Some of the important characteristics of the literary modernism practiced by writers are
· A new emphasis on impressionism and subjectivity (how we see rather than what we see)
· Concept (movement) away from apparent objectivity provided by such features as omniscient external narration, fixed narrative point of view and clear cut moral positions.
· A blurring of the distinction between genres (so that novel tend to be more lyrical and poetic and poems more documentary and prose-like)
· A new liking for fragmented forms, discontinuous narrative, and random-seeming patchwork of different materials.
· A tendency towards ‘reflexivity’ (so that poems, plays and novels raise issues concerning their own nature, status and role)
The overall result of these shifts is to produce a literature which seems dedicated to experimentation and innovation.
Although many different styles are encompassed by the term, there are certain underlying principles that define modernist art, they are:
· A rejection of history and conservative values (such as realistic depiction of subjects);
· innovation and experimentation with form (the shapes, colours and lines that make up the work) with a tendency to abstraction; and
· An emphasis on materials, techniques and processes.
In painting, during the 1920s and the 1930s and the Great Depression, modernism is defined by Surrealism, late Cubism, Bauhaus, De Stijl, Dada, German Expressionism. Modernist masterful color painters like Henri Matisse as well as the abstractions of artists like Piet Mondrian and Wassily Kandinsky, which characterized the European art scene.

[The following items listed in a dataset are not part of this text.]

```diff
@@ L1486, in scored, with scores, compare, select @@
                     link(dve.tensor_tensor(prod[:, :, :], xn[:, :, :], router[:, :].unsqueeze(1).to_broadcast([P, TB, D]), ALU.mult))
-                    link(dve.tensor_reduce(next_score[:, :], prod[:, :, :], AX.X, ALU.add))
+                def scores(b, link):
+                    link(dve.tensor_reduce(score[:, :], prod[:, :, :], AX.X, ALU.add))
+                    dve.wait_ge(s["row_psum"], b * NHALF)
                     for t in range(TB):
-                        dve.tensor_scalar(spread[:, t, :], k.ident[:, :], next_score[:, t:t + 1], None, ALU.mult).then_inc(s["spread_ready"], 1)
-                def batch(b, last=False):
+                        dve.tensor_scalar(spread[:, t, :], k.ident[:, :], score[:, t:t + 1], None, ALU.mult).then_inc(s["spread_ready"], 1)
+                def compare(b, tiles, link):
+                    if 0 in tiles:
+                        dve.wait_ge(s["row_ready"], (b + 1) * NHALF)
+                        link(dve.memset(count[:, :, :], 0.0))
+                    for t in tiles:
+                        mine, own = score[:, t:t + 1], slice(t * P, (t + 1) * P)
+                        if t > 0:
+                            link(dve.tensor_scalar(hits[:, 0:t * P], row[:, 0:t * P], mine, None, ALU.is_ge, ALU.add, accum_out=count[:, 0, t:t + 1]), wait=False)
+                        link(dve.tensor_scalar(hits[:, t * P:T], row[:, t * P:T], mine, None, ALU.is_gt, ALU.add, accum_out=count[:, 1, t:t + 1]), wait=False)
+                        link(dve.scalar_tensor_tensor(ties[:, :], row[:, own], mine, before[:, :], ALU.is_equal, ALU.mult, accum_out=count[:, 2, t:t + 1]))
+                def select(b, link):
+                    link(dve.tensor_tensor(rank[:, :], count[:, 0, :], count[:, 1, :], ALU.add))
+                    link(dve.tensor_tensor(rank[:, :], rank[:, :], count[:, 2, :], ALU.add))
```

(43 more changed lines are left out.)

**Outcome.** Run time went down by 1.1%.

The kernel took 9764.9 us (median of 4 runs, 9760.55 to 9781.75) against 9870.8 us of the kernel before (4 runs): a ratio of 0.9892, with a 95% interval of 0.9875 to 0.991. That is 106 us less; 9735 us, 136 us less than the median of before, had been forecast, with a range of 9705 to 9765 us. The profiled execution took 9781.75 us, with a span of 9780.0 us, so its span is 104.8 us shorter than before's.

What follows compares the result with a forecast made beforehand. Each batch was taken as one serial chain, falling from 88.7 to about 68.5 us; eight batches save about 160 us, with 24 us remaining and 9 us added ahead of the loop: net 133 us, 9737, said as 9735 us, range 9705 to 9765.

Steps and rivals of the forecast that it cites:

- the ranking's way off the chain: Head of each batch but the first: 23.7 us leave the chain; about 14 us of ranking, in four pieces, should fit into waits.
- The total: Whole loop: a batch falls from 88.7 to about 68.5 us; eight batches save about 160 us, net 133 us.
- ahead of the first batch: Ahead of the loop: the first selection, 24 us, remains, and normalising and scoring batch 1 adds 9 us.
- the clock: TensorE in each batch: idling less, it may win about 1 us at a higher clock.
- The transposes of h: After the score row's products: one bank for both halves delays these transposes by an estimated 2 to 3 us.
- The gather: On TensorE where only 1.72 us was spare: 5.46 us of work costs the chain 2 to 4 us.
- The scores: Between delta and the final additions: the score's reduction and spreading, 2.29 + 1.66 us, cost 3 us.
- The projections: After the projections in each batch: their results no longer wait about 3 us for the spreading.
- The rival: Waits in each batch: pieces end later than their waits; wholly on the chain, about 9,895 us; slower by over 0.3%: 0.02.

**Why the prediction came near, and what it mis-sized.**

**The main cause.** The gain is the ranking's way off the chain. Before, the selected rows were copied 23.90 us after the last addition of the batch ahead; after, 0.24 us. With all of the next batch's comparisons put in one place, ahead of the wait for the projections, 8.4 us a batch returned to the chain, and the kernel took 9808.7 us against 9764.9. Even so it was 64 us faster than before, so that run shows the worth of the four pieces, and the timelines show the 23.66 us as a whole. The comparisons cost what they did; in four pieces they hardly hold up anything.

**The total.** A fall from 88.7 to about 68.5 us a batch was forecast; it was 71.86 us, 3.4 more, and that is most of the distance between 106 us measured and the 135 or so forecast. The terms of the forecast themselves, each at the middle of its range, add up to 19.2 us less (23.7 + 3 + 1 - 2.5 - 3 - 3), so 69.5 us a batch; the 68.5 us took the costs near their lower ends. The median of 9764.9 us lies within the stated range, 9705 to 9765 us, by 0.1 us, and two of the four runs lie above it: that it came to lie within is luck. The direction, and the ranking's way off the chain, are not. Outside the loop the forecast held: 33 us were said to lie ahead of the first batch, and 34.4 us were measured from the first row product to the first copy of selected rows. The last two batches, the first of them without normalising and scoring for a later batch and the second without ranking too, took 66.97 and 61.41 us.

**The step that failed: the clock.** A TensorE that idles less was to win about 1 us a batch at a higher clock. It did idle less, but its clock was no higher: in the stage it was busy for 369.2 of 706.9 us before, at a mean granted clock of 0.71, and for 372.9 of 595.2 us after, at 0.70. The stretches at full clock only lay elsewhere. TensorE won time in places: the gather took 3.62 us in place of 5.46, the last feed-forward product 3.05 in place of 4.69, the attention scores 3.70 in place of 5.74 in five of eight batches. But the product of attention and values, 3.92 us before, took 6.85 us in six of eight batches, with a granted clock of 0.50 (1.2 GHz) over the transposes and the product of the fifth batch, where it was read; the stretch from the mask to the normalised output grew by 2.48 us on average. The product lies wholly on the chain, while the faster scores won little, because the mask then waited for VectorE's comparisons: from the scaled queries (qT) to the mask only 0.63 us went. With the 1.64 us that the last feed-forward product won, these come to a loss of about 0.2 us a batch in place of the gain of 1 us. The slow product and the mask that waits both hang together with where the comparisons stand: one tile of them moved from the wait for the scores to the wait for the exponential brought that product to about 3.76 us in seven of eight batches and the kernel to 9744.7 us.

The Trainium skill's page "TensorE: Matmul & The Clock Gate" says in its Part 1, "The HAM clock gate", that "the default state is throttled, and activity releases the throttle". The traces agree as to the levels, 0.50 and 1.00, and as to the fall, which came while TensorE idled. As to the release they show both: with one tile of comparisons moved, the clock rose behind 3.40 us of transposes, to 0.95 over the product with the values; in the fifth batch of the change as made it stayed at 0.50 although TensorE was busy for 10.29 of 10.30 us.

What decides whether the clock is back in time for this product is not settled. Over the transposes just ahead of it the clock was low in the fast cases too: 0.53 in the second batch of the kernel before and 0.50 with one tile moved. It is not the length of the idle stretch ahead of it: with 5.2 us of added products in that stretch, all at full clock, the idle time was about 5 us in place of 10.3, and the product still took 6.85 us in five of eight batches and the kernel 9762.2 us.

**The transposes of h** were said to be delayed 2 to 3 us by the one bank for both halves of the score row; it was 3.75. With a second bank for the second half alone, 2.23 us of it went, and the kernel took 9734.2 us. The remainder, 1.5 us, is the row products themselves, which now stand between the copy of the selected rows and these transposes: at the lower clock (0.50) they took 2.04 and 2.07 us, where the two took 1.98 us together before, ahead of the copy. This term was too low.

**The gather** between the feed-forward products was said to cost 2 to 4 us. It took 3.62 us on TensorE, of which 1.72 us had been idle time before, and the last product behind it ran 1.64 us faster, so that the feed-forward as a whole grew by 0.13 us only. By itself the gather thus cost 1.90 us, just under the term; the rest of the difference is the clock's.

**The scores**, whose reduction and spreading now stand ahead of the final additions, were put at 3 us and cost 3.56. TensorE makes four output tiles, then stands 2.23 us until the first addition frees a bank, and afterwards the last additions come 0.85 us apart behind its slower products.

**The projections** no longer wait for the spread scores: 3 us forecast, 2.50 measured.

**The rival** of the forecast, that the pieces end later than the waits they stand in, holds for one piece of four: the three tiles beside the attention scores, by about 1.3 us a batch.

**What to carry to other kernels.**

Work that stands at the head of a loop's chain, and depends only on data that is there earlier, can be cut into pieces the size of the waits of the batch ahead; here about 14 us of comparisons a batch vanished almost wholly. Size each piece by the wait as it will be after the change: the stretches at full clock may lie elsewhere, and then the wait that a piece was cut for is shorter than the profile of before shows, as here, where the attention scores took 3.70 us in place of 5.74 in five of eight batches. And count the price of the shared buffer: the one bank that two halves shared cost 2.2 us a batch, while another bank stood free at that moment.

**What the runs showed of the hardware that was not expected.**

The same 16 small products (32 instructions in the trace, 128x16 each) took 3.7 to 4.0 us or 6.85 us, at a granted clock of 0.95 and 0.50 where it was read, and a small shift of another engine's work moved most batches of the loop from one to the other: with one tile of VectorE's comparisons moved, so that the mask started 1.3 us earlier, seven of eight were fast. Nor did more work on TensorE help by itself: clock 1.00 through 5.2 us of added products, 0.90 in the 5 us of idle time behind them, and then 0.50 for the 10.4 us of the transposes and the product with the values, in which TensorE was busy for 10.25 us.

In Germany, Max Beckmann, Otto Dix, George Grosz, and others politicized their paintings, foreshadowing the coming of the World War II. In America, modernism is seen in the form of American Scene painting and the social realism and regionalism movements that contained both political and social commentary this dominated the art world. Modernism is defined in Latin America by painters Joaquín Torres García from Uruguay and Rufino Tamayo from Mexico, while the muralist movement with Diego Rivera, David Siqueiros, José Clemente Orozco, Pedro Nel Gómez, and Santiago Martinez Delgado, and Symbolist paintings by Frida Kahlo, began a renaissance of the arts for the region, characterized by a freer use of color and an emphasis on political messages.Modernism also generated many smaller movements like Futurism, Imagism, Objectivism, Postmodernism and Surrealism. The end of modernism and beginning of postmodernism is a hotly contested issue, though many consider it to have ended roughly around 1940.